··· EXERCISE DATA ···

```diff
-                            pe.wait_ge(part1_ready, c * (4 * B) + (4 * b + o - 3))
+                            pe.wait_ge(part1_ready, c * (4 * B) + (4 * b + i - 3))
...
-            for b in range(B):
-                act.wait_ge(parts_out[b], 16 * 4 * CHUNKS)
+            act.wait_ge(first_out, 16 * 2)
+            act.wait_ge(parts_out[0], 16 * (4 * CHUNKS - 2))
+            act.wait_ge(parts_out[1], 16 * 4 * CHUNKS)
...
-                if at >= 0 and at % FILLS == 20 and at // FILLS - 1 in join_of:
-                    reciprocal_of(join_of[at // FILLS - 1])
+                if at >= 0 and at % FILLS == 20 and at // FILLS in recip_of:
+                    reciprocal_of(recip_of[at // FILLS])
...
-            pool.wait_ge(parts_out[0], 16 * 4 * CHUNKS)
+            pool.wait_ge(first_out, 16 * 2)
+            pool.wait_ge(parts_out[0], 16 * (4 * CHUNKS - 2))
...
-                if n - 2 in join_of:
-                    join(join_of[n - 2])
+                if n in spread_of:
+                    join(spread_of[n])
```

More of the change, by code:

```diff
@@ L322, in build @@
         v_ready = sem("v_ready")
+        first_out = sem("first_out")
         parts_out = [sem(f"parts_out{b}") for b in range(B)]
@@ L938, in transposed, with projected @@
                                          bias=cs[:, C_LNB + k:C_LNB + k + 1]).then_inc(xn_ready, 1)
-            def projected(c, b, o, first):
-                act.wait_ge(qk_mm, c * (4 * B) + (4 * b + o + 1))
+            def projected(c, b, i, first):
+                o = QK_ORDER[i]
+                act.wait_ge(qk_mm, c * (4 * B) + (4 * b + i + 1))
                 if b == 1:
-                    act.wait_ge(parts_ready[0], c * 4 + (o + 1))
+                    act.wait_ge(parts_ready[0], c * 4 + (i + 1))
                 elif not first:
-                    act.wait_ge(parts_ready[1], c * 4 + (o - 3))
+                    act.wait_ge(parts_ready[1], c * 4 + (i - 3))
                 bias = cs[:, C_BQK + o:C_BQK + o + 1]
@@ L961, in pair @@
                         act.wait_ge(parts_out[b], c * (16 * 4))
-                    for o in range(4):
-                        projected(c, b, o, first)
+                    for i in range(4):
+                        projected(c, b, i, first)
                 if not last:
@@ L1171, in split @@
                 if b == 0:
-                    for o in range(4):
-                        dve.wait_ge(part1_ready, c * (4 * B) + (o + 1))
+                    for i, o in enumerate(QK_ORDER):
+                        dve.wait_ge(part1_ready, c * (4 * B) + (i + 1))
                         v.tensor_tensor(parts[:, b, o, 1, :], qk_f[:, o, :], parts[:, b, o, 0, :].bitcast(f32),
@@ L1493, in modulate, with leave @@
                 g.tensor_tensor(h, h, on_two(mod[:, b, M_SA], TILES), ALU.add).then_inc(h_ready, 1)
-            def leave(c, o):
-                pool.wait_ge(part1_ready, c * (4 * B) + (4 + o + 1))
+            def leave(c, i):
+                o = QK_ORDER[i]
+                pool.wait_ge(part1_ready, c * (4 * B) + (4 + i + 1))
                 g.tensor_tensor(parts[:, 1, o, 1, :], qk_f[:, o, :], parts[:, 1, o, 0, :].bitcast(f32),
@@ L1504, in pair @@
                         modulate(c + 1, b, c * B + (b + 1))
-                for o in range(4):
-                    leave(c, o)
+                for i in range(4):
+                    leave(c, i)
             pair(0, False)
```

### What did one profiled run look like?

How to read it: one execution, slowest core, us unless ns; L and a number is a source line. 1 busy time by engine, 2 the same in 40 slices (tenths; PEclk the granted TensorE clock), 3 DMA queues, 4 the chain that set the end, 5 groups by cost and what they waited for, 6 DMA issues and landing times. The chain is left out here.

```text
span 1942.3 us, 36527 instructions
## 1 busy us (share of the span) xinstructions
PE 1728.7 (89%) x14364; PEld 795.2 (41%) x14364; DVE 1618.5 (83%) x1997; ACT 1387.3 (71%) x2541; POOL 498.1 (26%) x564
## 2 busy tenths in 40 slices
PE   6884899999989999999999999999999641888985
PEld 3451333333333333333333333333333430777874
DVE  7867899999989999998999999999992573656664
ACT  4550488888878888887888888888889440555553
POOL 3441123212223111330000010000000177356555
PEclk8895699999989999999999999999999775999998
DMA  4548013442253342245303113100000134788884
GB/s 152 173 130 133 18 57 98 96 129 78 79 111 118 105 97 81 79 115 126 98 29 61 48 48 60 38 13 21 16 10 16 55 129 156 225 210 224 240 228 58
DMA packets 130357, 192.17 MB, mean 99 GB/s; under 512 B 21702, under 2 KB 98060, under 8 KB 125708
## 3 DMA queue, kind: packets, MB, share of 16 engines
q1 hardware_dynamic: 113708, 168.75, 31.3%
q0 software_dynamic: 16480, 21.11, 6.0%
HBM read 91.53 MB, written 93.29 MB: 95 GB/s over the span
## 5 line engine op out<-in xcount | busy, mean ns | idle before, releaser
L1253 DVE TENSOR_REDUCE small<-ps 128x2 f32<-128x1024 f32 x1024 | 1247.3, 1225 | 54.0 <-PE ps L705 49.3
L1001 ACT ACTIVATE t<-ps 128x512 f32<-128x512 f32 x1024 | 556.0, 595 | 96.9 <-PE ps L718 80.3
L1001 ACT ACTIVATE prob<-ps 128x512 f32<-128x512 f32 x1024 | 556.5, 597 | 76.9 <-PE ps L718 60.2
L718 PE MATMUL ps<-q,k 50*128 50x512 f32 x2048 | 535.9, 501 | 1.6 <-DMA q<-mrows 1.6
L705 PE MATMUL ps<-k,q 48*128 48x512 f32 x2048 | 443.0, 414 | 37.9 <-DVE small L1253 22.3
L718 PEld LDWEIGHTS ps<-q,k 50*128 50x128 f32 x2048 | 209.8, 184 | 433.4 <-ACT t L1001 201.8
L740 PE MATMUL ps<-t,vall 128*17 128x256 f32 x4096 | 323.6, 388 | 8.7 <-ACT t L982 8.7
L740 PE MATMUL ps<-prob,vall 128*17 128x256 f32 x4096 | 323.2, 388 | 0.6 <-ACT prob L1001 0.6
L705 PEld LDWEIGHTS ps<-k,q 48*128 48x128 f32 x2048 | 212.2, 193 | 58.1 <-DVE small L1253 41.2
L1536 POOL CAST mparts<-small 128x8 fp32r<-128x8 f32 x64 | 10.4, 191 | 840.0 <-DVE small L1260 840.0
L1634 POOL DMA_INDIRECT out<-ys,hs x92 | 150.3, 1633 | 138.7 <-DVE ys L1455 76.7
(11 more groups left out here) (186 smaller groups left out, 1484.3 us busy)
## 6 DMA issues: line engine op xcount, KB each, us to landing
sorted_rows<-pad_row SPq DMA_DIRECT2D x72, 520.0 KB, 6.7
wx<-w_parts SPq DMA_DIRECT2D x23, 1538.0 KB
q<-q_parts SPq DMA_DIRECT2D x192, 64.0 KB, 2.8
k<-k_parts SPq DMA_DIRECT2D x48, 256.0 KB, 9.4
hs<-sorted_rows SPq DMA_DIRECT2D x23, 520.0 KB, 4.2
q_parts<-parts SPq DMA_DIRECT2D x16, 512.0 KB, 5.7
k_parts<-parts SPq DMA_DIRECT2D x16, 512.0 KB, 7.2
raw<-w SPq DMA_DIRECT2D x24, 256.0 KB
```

···

Type out the material above once more, exactly.

- [OUTPUT OF THE EXERCISE]:
```diff
-                            pe.wait_ge(part1_ready, c * (4 * B) + (4 * b + o - 3))
+                            pe.wait_ge(part1_ready, c * (4 * B) + (4 * b + i - 3))
...
-            for b in range(B):
-                act.wait_ge(parts_out[b], 16 * 4 * CHUNKS)
+            act.wait_ge(first_out, 16 * 2)
+            act.wait_ge(parts_out[0], 16 * (4 * CHUNKS - 2))
+            act.wait_ge(parts_out[1], 16 * 4 * CHUNKS)
...
-                if at >= 0 and at % FILLS == 20 and at // FILLS - 1 in join_of:
-                    reciprocal_of(join_of[at // FILLS - 1])
+                if at >= 0 and at % FILLS == 20 and at // FILLS in recip_of:
+                    reciprocal_of(recip_of[at // FILLS])
...
-            pool.wait_ge(parts_out[0], 16 * 4 * CHUNKS)
+            pool.wait_ge(first_out, 16 * 2)
+            pool.wait_ge(parts_out[0], 16 * (4 * CHUNKS - 2))
...
-                if n - 2 in join_of:
-                    join(join_of[n - 2])
+                if n in spread_of:
+                    join(spread_of[n])
```

More of the change, by code:

```diff
@@ L322, in build @@
         v_ready = sem("v_ready")
+        first_out = sem("first_out")
         parts_out = [sem(f"parts_out{b}") for b in range(B)]
@@ L938, in transposed, with projected @@
                                          bias=cs[:, C_LNB + k:C_LNB + k + 1]).then_inc(xn_ready, 1)
-            def projected(c, b, o, first):
-                act.wait_ge(qk_mm, c * (4 * B) + (4 * b + o + 1))
+            def projected(c, b, i, first):
+                o = QK_ORDER[i]
+                act.wait_ge(qk_mm, c * (4 * B) + (4 * b + i + 1))
                 if b == 1:
-                    act.wait_ge(parts_ready[0], c * 4 + (o + 1))
+                    act.wait_ge(parts_ready[0], c * 4 + (i + 1))
                 elif not first:
-                    act.wait_ge(parts_ready[1], c * 4 + (o - 3))
+                    act.wait_ge(parts_ready[1], c * 4 + (i - 3))
                 bias = cs[:, C_BQK + o:C_BQK + o + 1]
@@ L961, in pair @@
                         act.wait_ge(parts_out[b], c * (16 * 4))
-                    for o in range(4):
-                        projected(c, b, o, first)
+                    for i in range(4):
+                        projected(c, b, i, first)
                 if not last:
@@ L1171, in split @@
                 if b == 0:
-                    for o in range(4):
-                        dve.wait_ge(part1_ready, c * (4 * B) + (o + 1))
+                    for i, o in enumerate(QK_ORDER):
+                        dve.wait_ge(part1_ready, c * (4 * B) + (i + 1))
                         v.tensor_tensor(parts[:, b, o, 1, :], qk_f[:, o, :], parts[:, b, o, 0, :].bitcast(f32),
@@ L1493, in modulate, with leave @@
                 g.tensor_tensor(h, h, on_two(mod[:, b, M_SA], TILES), ALU.add).then_inc(h_ready, 1)
-            def leave(c, o):
-                pool.wait_ge(part1_ready, c * (4 * B) + (4 + o + 1))
+            def leave(c, i):
+                o = QK_ORDER[i]
+                pool.wait_ge(part1_ready, c * (4 * B) + (4 + i + 1))
                 g.tensor_tensor(parts[:, 1, o, 1, :], qk_f[:, o, :], parts[:, 1, o, 0, :].bitcast(f32),
@@ L1504, in pair @@
                         modulate(c + 1, b, c * B + (b + 1))
-                for o in range(4):
-                    leave(c, o)
+                for i in range(4):
+                    leave(c, i)
             pair(0, False)
```

### What did one profiled run look like?

How to read it: one execution, slowest core, us unless ns; L and a number is a source line. 1 busy time by engine, 2 the same in 40 slices (tenths; PEclk the granted TensorE clock), 3 DMA queues, 4 the chain that set the end, 5 groups by cost and what they waited for, 6 DMA issues and landing times. The chain is left out here.

```text
span 1942.3 us, 36527 instructions
## 1 busy us (share of the span) xinstructions
PE 1728.7 (89%) x14364; PEld 795.2 (41%) x14364; DVE 1618.5 (83%) x1997; ACT 1387.3 (71%) x2541; POOL 498.1 (26%) x564
## 2 busy tenths in 40 slices
PE   6884899999989999999999999999999641888985
PEld 3451333333333333333333333333333430777874
DVE  7867899999989999998999999999992573656664
ACT  4550488888878888887888888888889440555553
POOL 3441123212223111330000010000000177356555
PEclk8895699999989999999999999999999775999998
DMA  4548013442253342245303113100000134788884
GB/s 152 173 130 133 18 57 98 96 129 78 79 111 118 105 97 81 79 115 126 98 29 61 48 48 60 38 13 21 16 10 16 55 129 156 225 210 224 240 228 58
DMA packets 130357, 192.17 MB, mean 99 GB/s; under 512 B 21702, under 2 KB 98060, under 8 KB 125708
## 3 DMA queue, kind: packets, MB, share of 16 engines
q1 hardware_dynamic: 113708, 168.75, 31.3%
q0 software_dynamic: 16480, 21.11, 6.0%
HBM read 91.53 MB, written 93.29 MB: 95 GB/s over the span
## 5 line engine op out<-in xcount | busy, mean ns | idle before, releaser
L1253 DVE TENSOR_REDUCE small<-ps 128x2 f32<-128x1024 f32 x1024 | 1247.3, 1225 | 54.0 <-PE ps L705 49.3
L1001 ACT ACTIVATE t<-ps 128x512 f32<-128x512 f32 x1024 | 556.0, 595 | 96.9 <-PE ps L718 80.3
L1001 ACT ACTIVATE prob<-ps 128x512 f32<-128x512 f32 x1024 | 556.5, 597 | 76.9 <-PE ps L718 60.2
L718 PE MATMUL ps<-q,k 50*128 50x512 f32 x2048 | 535.9, 501 | 1.6 <-DMA q<-mrows 1.6
L705 PE MATMUL ps<-k,q 48*128 48x512 f32 x2048 | 443.0, 414 | 37.9 <-DVE small L1253 22.3
L718 PEld LDWEIGHTS ps<-q,k 50*128 50x128 f32 x2048 | 209.8, 184 | 433.4 <-ACT t L1001 201.8
L740 PE MATMUL ps<-t,vall 128*17 128x256 f32 x4096 | 323.6, 388 | 8.7 <-ACT t L982 8.7
L740 PE MATMUL ps<-prob,vall 128*17 128x256 f32 x4096 | 323.2, 388 | 0.6 <-ACT prob L1001 0.6
L705 PEld LDWEIGHTS ps<-k,q 48*128 48x128 f32 x2048 | 212.2, 193 | 58.1 <-DVE small L1253 41.2
L1536 POOL CAST mparts<-small 128x8 fp32r<-128x8 f32 x64 | 10.4, 191 | 840.0 <-DVE small L1260 840.0
L1634 POOL DMA_INDIRECT out<-ys,hs x92 | 150.3, 1633 | 138.7 <-DVE ys L1455 76.7
(11 more groups left out here) (186 smaller groups left out, 1484.3 us busy)
## 6 DMA issues: line engine op xcount, KB each, us to landing
sorted_rows<-pad_row SPq DMA_DIRECT2D x72, 520.0 KB, 6.7
wx<-w_parts SPq DMA_DIRECT2D x23, 1538.0 KB
q<-q_parts SPq DMA_DIRECT2D x192, 64.0 KB, 2.8
k<-k_parts SPq DMA_DIRECT2D x48, 256.0 KB, 9.4
hs<-sorted_rows SPq DMA_DIRECT2D x23, 520.0 KB, 4.2
q_parts<-parts SPq DMA_DIRECT2D x16, 512.0 KB, 5.7
k_parts<-parts SPq DMA_DIRECT2D x16, 512.0 KB, 7.2
raw<-w SPq DMA_DIRECT2D x24, 256.0 KB
```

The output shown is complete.